Hoe gebruik ik dit medicijn?

Kijk voor de juiste dosering altijd op het etiket van de apotheek.

Hoe?

  • Tabletten en capsules: innemen met een half glas water.
  • Drank: de voorgeschreven hoeveelheid afmeten met een druppelpipet, maatlepel, druppelaar, maatbekertje of doseerspuitje. U mag de drank mengen met een beetje frisdrank.
  • Smelttabletten (‘orodispergeerbaar’): de tablet in de mond laten smelten voordat u hem doorslikt.
  • Langwerkende tabletten (met gereguleerde afgifte (MGA), retard): de tablet heel doorslikken met een beetje water. Niet kauwen of fijnmaken. Ze zijn zo gemaakt dat ze langzaam oplossen waardoor ze 12 uur werken. Als de tablet een breukstreep heeft, mag u de tablet op de breukstreep doormidden breken. De beide helften moet u heel doorslikken met een beetje water.

Wanneer?
Het maakt niet uit welke tijdstippen u voor dit medicijn kiest. Wel raadt de arts u meestal aan dit medicijn altijd op dezelfde tijden in te nemen en niet te wachten tot de pijn weer toeneemt.

Hoelang?
U kunt het medicijn gebruiken zolang u hevige pijn heeft. Indien uw situatie het toelaat zal uw arts met u overleggen of afbouwen mogelijk is en of u kunt overgaan naar een minder sterke pijnstiller.

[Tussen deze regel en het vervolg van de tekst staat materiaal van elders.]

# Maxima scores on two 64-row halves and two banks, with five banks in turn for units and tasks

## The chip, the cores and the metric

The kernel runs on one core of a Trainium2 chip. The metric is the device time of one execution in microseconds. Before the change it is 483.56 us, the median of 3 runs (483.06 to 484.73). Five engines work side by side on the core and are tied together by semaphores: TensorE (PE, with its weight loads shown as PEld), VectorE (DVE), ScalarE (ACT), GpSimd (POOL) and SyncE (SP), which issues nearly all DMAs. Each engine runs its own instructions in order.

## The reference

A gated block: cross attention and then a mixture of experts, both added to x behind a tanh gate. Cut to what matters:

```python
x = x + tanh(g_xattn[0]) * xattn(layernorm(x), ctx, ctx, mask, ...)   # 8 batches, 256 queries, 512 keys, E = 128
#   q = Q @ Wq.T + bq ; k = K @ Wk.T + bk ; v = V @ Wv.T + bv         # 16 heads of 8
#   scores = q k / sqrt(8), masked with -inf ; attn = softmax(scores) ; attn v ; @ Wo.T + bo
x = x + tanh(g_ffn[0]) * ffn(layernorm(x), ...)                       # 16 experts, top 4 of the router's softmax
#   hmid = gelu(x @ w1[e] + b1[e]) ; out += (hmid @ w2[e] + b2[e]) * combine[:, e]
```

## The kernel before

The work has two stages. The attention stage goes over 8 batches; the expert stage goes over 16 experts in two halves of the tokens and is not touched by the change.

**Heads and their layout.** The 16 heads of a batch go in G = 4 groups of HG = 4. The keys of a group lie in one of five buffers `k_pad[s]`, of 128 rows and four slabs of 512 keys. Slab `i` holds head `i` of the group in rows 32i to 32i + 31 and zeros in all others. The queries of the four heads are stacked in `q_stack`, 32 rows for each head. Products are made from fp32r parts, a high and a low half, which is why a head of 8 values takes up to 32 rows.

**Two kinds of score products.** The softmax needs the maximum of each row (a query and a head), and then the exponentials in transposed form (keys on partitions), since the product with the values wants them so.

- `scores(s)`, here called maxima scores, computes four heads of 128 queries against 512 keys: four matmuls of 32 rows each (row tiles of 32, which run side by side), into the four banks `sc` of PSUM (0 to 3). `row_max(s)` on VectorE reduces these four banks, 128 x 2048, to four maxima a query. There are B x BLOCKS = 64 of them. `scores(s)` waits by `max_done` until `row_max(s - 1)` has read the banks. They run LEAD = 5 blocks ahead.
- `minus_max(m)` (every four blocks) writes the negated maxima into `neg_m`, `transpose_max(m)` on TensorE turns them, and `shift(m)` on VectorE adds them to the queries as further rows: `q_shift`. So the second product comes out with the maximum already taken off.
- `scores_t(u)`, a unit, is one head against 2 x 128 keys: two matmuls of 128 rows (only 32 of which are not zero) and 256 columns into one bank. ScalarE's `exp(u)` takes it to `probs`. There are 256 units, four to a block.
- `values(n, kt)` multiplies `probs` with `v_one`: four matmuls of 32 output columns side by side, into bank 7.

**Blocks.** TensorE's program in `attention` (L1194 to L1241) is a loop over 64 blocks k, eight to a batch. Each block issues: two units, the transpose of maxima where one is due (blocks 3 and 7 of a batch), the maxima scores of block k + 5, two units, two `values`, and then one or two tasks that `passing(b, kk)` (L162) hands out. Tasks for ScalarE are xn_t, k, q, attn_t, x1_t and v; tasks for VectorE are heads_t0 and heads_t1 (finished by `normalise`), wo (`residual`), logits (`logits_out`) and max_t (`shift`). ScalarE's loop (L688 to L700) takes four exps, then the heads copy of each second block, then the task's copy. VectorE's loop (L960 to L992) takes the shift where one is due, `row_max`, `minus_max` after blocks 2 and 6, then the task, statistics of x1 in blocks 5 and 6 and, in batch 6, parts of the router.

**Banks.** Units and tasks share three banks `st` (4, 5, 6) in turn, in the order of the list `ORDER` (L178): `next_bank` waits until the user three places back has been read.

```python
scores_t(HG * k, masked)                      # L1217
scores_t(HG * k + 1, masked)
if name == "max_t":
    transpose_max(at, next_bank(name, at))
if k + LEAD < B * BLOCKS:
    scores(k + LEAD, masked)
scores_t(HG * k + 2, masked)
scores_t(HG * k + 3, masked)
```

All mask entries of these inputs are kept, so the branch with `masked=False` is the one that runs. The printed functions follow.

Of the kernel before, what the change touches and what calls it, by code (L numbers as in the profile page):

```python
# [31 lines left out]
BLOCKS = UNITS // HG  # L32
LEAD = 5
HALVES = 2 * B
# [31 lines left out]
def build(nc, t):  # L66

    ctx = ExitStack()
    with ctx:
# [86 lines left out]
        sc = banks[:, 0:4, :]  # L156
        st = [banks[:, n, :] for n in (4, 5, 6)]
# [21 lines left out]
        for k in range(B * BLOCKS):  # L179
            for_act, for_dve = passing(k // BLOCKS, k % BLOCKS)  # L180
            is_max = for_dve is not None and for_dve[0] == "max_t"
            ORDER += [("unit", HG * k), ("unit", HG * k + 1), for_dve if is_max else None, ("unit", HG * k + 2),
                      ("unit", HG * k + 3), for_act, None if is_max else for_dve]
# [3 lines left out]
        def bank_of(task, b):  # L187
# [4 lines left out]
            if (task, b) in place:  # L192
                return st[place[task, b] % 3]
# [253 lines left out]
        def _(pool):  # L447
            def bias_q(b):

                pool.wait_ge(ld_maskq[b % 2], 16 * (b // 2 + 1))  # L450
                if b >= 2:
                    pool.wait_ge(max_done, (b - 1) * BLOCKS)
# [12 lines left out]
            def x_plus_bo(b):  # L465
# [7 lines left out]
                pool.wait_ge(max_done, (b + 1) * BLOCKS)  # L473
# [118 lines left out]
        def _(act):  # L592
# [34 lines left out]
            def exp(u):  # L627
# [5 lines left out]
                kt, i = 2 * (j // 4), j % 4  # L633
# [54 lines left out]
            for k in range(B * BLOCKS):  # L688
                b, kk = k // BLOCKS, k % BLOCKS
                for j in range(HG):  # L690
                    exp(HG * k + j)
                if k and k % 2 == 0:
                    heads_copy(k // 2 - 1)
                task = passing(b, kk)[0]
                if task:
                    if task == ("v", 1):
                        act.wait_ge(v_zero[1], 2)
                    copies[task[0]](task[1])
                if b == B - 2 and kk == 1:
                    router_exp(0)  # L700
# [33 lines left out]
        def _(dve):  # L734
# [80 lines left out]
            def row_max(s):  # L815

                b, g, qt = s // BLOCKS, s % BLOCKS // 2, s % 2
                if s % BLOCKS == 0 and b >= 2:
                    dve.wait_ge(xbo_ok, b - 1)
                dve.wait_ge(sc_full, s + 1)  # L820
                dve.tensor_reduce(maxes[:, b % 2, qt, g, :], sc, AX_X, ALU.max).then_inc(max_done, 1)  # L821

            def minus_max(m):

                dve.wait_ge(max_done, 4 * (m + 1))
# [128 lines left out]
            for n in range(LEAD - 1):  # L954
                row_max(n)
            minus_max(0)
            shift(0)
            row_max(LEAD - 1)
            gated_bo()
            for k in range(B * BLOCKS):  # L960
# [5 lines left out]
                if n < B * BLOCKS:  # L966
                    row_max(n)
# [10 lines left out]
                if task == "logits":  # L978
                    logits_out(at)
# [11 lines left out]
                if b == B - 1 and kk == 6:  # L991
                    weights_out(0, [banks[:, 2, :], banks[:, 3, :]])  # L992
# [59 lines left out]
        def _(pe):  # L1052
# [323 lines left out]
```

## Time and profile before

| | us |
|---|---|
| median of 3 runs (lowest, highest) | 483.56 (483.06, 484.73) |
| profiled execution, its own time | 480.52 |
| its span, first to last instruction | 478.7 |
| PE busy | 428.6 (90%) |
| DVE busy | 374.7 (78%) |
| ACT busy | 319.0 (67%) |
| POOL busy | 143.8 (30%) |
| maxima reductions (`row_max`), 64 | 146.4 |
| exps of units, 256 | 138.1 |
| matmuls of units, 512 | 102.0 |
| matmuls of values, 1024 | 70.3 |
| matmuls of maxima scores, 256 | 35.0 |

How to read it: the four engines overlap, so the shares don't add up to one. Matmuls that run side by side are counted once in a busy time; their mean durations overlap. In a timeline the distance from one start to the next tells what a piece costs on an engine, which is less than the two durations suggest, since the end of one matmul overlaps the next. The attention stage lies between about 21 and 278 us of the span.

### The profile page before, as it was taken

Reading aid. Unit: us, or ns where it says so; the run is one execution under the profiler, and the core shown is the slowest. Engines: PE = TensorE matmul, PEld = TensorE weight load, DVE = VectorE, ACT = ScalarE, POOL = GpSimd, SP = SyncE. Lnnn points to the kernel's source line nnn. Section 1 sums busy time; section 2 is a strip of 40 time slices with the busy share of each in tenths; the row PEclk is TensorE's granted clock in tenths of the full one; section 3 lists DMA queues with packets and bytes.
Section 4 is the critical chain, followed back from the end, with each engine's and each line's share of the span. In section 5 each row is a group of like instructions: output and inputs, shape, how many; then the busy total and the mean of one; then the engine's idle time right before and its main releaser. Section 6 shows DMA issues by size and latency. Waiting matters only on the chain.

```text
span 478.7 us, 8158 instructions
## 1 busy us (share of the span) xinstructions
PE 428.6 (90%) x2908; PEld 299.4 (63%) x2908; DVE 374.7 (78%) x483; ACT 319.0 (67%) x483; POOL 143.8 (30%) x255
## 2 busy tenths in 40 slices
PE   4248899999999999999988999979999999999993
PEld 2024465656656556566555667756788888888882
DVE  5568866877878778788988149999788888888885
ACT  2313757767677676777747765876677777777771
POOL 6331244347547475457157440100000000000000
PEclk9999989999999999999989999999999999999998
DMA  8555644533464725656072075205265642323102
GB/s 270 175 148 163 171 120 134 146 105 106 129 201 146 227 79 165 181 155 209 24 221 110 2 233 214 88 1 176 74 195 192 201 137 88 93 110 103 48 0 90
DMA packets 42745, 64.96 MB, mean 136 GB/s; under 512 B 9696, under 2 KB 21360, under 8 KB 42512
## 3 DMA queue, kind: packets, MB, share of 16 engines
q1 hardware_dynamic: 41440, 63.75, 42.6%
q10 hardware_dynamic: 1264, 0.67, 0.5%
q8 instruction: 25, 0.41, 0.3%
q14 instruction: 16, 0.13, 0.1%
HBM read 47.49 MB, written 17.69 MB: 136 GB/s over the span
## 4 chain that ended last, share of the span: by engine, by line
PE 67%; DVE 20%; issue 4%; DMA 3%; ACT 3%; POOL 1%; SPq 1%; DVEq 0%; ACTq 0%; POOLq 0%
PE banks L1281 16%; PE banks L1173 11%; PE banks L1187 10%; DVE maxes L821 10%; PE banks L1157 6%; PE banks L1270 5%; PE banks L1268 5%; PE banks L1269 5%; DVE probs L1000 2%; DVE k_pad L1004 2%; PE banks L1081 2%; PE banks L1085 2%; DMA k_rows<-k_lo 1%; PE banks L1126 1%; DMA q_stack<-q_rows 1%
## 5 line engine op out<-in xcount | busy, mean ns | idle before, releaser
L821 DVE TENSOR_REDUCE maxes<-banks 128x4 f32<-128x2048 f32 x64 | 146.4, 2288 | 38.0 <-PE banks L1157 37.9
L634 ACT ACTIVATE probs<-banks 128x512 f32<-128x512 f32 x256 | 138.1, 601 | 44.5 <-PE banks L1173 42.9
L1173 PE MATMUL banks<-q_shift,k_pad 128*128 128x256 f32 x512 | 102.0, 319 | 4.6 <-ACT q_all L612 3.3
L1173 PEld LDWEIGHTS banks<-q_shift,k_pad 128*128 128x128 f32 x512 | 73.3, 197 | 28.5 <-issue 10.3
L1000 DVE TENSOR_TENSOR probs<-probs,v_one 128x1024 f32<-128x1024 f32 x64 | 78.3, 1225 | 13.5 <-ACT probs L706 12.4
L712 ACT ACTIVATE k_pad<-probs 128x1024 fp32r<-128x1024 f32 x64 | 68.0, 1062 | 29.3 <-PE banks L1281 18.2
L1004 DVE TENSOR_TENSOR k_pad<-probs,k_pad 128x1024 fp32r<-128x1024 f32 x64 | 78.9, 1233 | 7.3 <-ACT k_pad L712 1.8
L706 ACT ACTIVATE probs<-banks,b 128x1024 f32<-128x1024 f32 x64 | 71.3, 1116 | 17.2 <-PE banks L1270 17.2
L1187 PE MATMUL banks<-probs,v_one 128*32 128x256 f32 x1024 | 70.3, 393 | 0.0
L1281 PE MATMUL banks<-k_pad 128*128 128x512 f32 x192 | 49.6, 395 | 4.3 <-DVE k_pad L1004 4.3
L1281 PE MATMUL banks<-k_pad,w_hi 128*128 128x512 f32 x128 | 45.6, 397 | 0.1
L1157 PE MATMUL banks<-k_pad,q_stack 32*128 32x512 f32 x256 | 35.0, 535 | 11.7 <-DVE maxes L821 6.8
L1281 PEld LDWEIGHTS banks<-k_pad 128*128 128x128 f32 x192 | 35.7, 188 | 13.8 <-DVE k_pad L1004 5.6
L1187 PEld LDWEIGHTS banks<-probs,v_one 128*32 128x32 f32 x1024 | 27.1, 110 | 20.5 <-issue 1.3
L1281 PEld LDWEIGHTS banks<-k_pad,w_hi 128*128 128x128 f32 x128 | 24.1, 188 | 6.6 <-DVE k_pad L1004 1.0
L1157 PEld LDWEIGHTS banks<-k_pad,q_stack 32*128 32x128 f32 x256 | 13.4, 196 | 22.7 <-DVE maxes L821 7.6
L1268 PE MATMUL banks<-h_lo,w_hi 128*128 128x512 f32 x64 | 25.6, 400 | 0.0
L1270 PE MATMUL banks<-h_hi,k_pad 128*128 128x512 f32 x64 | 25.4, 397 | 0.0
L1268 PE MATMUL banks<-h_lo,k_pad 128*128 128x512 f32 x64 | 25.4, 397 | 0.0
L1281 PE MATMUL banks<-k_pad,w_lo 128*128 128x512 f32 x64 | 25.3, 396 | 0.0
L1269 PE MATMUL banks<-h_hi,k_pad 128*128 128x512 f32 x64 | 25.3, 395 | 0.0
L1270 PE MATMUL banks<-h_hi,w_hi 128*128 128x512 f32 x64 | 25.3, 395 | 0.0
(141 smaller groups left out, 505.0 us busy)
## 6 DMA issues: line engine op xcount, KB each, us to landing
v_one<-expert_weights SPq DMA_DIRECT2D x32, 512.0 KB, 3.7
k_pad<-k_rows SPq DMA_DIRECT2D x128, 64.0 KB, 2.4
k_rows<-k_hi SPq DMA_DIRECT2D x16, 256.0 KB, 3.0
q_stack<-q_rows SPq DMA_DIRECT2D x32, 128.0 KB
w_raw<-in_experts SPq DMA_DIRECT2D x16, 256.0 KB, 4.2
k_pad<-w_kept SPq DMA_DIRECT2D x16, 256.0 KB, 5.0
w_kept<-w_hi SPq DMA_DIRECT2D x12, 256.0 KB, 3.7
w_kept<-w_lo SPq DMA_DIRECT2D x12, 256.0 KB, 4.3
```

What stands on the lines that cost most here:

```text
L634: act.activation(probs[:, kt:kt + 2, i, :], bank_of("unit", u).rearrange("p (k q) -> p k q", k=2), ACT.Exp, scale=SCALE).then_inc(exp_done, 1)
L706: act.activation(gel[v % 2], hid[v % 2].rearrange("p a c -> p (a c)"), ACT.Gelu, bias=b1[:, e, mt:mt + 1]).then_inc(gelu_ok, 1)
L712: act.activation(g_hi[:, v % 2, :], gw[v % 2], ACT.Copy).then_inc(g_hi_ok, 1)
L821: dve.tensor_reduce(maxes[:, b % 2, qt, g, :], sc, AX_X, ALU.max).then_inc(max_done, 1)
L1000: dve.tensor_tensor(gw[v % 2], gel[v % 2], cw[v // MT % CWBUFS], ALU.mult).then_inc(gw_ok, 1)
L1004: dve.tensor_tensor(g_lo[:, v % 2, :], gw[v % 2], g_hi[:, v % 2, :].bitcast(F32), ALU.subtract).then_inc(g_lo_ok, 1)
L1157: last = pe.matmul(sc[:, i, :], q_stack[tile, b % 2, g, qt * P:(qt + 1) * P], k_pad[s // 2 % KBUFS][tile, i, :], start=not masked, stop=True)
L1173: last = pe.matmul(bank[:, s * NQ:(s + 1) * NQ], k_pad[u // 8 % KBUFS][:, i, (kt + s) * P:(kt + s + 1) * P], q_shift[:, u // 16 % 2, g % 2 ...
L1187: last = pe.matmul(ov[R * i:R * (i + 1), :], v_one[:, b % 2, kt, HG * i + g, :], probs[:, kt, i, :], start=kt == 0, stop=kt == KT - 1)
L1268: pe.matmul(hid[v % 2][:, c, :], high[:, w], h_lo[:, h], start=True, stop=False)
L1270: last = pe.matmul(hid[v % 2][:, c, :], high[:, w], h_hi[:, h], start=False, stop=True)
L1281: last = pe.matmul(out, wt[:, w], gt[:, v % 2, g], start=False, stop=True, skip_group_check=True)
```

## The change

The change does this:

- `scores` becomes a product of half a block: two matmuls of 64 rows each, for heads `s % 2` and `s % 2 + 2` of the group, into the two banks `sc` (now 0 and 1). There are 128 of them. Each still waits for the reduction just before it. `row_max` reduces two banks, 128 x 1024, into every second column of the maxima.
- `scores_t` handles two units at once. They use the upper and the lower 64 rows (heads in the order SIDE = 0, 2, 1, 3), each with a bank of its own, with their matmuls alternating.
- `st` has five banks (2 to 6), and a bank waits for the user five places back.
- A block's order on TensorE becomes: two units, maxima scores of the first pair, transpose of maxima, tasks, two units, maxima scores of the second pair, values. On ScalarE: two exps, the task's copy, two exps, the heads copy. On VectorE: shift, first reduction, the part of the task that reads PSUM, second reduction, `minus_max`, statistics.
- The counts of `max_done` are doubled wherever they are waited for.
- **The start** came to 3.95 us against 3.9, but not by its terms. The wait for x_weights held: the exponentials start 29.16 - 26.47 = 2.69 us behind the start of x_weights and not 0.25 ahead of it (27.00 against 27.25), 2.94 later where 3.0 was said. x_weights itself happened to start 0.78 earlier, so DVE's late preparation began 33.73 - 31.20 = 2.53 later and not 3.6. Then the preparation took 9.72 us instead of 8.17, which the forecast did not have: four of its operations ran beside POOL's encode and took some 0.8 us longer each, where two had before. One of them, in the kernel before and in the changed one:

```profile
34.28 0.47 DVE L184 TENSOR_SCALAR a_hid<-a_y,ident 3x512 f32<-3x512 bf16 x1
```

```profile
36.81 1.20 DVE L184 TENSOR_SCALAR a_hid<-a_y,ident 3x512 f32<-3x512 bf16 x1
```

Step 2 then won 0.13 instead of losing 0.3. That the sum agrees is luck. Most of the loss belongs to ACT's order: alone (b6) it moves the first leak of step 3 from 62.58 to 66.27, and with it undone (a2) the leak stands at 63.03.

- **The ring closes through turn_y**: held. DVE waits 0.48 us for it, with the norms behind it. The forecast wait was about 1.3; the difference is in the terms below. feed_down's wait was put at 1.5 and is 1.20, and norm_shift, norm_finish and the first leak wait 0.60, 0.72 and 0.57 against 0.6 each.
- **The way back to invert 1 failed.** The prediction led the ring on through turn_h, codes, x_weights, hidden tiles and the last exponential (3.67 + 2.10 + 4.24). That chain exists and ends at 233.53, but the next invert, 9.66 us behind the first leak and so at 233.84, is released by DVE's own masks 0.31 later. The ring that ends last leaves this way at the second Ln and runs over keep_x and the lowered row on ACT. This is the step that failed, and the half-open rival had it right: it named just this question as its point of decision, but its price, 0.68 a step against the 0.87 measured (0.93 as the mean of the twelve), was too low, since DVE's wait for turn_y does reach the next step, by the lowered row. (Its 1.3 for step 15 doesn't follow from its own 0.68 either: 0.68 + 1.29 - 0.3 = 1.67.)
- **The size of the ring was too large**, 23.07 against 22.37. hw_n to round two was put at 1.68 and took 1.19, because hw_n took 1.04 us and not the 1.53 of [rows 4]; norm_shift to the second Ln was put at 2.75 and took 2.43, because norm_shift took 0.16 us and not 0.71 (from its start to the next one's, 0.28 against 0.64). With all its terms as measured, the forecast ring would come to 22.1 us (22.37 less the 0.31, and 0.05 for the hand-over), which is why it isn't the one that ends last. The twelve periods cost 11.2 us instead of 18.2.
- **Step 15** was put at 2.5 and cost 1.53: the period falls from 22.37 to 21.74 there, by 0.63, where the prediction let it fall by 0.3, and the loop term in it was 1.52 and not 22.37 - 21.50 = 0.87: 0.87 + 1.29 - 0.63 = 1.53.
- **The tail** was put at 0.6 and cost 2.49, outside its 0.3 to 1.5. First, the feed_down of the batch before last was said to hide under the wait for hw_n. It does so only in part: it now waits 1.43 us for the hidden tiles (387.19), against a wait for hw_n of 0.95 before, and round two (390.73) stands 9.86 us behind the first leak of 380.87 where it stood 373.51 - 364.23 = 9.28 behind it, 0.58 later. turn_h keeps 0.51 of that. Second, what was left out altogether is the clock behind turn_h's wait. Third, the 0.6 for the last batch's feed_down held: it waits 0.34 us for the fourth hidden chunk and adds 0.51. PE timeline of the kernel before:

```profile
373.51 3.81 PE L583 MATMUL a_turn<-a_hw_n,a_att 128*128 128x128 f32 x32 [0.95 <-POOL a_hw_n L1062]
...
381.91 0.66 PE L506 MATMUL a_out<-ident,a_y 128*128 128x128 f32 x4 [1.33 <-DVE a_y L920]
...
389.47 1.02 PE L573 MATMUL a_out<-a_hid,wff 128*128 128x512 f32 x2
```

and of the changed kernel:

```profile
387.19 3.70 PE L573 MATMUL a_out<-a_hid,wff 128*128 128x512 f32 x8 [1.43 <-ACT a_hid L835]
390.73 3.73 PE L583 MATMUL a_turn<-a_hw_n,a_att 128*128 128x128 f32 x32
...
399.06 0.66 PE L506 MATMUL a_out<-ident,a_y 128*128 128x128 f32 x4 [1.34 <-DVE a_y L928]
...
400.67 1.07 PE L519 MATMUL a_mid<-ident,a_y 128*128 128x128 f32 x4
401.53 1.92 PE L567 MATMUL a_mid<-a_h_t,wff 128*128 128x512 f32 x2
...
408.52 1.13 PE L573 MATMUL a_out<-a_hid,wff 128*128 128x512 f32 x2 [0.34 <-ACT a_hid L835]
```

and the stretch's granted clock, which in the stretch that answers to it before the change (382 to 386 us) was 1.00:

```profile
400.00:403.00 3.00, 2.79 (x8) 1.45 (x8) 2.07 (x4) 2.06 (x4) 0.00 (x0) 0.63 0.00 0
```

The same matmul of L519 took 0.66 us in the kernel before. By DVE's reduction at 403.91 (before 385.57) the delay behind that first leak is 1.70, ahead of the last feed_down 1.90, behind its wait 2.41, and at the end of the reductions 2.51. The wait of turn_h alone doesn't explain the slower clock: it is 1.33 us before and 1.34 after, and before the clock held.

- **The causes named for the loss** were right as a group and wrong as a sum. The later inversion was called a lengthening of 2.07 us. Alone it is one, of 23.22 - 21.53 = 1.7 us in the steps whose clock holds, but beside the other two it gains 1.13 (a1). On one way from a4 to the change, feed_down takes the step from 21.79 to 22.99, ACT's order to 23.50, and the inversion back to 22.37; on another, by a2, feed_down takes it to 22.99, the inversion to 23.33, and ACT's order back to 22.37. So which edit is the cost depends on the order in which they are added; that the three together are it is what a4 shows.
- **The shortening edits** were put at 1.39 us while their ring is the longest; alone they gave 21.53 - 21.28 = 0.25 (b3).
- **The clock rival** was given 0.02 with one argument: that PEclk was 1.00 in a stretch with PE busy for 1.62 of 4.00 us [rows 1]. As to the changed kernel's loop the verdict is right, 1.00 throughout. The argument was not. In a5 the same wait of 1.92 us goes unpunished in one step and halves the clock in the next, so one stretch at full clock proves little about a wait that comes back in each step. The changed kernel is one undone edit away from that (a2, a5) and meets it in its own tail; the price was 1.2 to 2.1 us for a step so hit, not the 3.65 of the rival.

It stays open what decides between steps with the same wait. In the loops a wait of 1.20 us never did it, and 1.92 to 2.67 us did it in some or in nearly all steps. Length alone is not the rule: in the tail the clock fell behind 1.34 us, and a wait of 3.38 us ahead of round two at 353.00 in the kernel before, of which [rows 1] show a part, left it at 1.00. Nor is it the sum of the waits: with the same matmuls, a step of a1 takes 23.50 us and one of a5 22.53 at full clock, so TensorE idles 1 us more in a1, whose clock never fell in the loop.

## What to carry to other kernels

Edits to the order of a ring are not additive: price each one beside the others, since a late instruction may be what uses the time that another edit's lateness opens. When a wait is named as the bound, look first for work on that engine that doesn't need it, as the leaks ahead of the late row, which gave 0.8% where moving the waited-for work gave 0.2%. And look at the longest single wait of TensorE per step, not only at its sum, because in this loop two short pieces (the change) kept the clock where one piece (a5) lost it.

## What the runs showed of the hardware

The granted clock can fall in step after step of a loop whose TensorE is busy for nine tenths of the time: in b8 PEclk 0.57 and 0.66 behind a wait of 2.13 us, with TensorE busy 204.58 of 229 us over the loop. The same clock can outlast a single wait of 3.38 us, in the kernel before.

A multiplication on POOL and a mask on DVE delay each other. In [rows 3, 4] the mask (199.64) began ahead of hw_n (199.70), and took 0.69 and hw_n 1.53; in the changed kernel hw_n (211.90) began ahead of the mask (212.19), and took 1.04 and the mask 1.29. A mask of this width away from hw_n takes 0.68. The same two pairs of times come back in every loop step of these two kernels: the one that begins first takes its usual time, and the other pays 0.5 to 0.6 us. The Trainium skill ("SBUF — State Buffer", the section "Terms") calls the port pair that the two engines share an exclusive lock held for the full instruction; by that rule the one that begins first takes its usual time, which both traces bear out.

Als u dit medicijn gedurende meerdere weken gebruikt, is er een kans dat uw lichaam er gewend aan raakt. U mag dan niet plotseling stoppen met oxycodon. Als u dit medicijn al enkele weken gebruikt kunt u beter geleidelijk met oxycodon stoppen. Dan heeft u minder last van ontwenningsverschijnselen.